TASK OBJECTIVE
Output exactly, with nothing added, the entries from the first line through the line with "## The diff under test".

INPUT DATA
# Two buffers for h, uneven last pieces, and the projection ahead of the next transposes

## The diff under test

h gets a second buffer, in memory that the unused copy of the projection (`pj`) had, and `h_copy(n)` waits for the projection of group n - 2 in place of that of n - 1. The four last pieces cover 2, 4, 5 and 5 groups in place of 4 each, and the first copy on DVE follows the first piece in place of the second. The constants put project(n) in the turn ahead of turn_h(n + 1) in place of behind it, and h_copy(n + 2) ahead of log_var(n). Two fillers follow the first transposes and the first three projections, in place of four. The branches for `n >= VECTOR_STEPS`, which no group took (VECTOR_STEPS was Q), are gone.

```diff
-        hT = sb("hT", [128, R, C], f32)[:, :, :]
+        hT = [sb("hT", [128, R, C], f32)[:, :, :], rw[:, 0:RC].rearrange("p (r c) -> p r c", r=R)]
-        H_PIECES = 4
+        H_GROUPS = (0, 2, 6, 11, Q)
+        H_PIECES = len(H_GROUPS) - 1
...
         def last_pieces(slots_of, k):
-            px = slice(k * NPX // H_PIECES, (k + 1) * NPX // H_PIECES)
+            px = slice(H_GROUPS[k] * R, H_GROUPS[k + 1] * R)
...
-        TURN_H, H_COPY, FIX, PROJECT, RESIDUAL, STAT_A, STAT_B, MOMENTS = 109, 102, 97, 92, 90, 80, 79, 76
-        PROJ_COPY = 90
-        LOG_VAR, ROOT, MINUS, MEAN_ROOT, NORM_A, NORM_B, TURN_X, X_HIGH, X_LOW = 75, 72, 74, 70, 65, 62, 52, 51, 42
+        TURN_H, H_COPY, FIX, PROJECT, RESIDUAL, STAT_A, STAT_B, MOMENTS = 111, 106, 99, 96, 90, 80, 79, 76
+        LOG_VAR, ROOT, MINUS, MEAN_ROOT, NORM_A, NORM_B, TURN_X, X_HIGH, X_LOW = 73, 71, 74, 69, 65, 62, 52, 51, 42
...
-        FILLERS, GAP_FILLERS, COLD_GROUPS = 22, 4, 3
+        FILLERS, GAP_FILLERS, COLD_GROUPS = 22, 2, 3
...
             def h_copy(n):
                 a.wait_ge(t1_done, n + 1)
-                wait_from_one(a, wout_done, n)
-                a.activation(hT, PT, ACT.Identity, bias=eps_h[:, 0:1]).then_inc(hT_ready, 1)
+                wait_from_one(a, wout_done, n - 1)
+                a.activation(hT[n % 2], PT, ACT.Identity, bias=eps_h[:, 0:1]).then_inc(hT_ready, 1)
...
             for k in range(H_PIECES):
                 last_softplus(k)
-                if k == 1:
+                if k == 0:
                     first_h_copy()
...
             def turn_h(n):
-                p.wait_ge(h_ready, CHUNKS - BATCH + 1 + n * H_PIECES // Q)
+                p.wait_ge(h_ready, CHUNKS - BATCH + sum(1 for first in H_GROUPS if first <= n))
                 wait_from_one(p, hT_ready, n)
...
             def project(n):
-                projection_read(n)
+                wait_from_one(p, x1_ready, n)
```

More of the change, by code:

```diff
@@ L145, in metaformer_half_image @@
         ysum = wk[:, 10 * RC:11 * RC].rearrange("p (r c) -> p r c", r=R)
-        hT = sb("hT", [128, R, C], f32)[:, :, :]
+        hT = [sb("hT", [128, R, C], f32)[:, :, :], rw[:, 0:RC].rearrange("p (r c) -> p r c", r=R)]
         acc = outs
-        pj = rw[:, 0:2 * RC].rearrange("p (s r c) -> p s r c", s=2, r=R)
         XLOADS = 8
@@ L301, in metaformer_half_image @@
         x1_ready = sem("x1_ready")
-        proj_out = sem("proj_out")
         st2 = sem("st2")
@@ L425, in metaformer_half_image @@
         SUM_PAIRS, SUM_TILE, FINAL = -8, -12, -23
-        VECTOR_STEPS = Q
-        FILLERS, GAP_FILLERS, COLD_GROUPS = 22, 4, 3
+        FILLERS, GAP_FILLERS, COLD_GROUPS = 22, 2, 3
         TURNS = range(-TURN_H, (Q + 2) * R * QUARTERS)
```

SOLUTION TO THE EXERCISE
# Two buffers for h, uneven last pieces, and the projection ahead of the next transposes

## The diff under test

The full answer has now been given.